What to do> For this exercise, copy out each line of the material below that includes "prediction".

Information given>
·····

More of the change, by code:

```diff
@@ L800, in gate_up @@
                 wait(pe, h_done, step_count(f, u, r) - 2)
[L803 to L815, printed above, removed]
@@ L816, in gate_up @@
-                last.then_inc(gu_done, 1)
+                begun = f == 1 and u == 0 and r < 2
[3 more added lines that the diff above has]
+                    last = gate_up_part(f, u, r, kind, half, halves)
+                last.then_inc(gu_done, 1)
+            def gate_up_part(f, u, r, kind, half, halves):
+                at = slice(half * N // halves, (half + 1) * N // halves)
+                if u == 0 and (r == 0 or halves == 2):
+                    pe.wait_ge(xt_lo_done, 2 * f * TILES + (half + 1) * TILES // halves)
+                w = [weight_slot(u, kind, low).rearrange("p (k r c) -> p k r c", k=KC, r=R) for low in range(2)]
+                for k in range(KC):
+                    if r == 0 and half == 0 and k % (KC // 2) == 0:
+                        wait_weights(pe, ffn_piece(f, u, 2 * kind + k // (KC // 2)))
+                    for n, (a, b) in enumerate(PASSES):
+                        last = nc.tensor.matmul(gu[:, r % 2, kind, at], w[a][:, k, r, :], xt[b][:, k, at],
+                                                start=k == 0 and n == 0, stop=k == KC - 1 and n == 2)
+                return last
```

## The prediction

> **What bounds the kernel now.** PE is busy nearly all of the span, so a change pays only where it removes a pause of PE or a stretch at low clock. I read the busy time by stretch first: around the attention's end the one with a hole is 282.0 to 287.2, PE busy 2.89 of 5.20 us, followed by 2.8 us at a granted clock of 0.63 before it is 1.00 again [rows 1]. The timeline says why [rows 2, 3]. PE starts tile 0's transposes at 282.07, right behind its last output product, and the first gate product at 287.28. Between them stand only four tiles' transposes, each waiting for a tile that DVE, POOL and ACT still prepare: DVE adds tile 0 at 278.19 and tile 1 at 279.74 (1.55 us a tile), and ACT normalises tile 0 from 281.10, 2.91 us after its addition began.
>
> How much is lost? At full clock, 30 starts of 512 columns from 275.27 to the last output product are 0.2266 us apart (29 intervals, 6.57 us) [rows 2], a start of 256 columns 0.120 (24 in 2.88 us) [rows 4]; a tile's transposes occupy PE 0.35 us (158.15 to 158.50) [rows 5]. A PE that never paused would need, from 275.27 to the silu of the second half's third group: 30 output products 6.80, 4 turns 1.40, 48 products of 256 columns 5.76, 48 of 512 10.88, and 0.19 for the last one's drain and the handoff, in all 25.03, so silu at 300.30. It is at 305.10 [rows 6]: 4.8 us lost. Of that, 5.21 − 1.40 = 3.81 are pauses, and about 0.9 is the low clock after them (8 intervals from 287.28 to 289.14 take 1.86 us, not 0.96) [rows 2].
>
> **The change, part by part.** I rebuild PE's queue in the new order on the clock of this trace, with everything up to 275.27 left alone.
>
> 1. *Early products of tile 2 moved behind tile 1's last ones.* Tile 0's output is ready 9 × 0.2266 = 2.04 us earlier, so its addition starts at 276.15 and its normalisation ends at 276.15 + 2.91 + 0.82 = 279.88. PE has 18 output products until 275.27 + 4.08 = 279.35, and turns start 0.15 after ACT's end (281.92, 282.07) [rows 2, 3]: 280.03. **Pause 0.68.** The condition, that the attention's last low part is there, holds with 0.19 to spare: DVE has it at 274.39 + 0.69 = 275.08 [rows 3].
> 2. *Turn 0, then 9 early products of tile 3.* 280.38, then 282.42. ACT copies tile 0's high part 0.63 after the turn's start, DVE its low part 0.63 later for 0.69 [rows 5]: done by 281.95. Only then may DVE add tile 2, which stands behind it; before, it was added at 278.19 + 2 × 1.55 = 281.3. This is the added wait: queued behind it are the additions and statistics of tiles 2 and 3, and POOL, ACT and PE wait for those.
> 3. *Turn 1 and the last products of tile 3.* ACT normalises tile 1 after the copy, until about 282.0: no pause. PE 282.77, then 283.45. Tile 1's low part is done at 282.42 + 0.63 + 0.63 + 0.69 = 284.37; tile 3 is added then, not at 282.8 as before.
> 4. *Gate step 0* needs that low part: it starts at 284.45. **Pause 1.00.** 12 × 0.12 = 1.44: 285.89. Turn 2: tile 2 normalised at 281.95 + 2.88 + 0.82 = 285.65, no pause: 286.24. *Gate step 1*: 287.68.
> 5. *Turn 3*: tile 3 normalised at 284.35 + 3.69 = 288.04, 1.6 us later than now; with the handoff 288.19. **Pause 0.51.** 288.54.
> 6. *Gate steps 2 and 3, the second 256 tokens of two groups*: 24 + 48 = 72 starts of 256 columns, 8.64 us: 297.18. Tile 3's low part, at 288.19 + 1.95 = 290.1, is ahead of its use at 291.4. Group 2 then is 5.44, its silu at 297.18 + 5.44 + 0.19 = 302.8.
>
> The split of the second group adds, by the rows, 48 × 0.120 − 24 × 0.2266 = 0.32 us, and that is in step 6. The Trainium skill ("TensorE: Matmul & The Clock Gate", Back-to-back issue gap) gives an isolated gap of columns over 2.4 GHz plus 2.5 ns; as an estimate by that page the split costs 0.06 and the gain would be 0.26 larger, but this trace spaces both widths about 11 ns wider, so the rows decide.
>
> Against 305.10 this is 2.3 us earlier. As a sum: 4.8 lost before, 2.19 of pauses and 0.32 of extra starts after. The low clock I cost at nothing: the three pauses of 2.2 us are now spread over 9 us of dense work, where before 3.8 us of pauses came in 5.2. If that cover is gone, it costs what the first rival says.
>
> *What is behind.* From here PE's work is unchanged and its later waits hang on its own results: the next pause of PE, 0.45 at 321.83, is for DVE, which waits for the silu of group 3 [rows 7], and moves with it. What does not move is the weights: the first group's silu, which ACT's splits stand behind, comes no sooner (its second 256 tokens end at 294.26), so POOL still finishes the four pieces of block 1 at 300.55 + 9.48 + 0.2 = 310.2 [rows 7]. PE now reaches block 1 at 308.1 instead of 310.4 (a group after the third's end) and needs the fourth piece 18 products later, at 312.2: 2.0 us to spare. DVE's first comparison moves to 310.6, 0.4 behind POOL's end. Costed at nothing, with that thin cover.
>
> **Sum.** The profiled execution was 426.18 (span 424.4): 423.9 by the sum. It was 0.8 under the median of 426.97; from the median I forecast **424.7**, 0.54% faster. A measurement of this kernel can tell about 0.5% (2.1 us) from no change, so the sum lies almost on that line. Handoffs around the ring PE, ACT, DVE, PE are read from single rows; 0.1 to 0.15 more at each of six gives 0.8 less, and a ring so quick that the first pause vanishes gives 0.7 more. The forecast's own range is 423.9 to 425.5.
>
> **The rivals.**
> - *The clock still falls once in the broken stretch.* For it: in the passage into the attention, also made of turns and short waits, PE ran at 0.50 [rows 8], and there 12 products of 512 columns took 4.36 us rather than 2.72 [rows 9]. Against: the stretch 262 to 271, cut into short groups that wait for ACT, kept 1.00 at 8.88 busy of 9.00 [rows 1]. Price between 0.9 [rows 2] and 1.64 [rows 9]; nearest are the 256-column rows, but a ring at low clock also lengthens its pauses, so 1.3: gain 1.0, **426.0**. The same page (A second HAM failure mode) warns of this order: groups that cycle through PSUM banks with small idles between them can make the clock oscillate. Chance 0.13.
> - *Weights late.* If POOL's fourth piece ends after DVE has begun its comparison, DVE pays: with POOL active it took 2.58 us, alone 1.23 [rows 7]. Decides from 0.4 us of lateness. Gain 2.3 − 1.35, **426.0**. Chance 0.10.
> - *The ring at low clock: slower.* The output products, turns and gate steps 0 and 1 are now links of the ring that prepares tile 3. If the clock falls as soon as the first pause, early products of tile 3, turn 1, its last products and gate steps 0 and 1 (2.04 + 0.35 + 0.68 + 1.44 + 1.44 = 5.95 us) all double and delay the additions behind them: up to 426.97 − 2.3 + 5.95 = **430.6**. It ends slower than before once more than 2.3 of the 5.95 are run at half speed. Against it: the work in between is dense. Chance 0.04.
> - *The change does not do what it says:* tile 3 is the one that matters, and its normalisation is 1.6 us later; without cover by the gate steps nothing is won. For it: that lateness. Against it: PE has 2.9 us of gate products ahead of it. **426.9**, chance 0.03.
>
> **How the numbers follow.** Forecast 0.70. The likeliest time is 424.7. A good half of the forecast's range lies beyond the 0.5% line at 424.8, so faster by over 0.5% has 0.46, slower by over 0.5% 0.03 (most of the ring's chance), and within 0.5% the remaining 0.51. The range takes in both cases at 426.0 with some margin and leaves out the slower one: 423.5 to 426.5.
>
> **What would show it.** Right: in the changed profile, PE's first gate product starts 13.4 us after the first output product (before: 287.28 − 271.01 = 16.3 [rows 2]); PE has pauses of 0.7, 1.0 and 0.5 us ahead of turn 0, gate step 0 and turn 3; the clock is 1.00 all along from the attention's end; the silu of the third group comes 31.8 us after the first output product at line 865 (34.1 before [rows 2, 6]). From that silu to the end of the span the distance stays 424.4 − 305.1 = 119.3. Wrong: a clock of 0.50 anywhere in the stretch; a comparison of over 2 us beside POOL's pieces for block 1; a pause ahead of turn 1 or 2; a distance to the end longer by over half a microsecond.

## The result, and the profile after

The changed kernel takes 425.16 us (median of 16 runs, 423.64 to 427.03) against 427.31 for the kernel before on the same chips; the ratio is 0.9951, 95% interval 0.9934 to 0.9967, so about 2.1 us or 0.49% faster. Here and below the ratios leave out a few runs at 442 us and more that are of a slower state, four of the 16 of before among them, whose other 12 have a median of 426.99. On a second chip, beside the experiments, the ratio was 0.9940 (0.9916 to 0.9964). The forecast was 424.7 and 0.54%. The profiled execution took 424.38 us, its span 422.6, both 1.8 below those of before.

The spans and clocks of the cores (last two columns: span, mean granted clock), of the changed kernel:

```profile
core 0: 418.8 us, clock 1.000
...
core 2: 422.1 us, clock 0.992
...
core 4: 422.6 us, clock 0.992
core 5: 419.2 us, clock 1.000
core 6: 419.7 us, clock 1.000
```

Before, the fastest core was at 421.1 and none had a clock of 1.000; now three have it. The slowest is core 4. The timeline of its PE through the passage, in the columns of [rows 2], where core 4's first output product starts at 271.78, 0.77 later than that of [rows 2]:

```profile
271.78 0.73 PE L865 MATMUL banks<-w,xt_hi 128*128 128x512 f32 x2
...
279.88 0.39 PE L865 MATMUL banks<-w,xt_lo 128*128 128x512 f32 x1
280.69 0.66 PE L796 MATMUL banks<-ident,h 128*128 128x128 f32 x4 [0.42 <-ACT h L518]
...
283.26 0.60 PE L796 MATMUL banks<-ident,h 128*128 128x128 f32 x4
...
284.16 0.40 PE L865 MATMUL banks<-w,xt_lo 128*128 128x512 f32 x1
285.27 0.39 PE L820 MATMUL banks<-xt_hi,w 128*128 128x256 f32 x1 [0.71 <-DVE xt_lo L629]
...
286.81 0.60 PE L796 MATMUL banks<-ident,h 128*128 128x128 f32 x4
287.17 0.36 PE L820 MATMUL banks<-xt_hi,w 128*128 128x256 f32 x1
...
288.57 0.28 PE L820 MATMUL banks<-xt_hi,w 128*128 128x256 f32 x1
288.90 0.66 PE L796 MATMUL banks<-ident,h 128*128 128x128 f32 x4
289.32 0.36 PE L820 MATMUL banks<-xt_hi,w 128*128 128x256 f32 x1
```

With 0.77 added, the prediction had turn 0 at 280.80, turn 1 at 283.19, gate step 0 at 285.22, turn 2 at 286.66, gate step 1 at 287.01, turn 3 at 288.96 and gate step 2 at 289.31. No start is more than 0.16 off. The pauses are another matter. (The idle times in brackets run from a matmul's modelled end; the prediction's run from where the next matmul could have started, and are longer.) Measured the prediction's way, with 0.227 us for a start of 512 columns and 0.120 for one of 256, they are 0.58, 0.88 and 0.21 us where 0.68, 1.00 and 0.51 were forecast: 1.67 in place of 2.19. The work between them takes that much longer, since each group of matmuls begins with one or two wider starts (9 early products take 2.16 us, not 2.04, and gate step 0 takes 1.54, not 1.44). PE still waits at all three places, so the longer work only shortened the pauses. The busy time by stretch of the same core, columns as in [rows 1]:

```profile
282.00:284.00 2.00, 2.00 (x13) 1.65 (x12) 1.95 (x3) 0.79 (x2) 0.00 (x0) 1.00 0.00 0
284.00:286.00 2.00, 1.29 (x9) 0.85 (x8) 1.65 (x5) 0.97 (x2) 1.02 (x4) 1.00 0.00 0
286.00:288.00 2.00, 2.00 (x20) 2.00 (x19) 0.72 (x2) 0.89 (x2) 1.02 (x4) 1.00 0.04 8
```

·····

Task response>
## The prediction
With 0.77 added, the prediction had turn 0 at 280.80, turn 1 at 283.19, gate step 0 at 285.22, turn 2 at 286.66, gate step 1 at 287.01, turn 3 at 288.96 and gate step 2 at 289.31. No start is more than 0.16 off. The pauses are another matter. (The idle times in brackets run from a matmul's modelled end; the prediction's run from where the next matmul could have started, and are longer.) Measured the prediction's way, with 0.227 us for a start of 512 columns and 0.120 for one of 256, they are 0.58, 0.88 and 0.21 us where 0.68, 1.00 and 0.51 were forecast: 1.67 in place of 2.19. The work between them takes that much longer, since each group of matmuls begins with one or two wider starts (9 early products take 2.16 us, not 2.04, and gate step 0 takes 1.54, not 1.44). PE still waits at all three places, so the longer work only shortened the pauses. The busy time by stretch of the same core, columns as in [rows 1]:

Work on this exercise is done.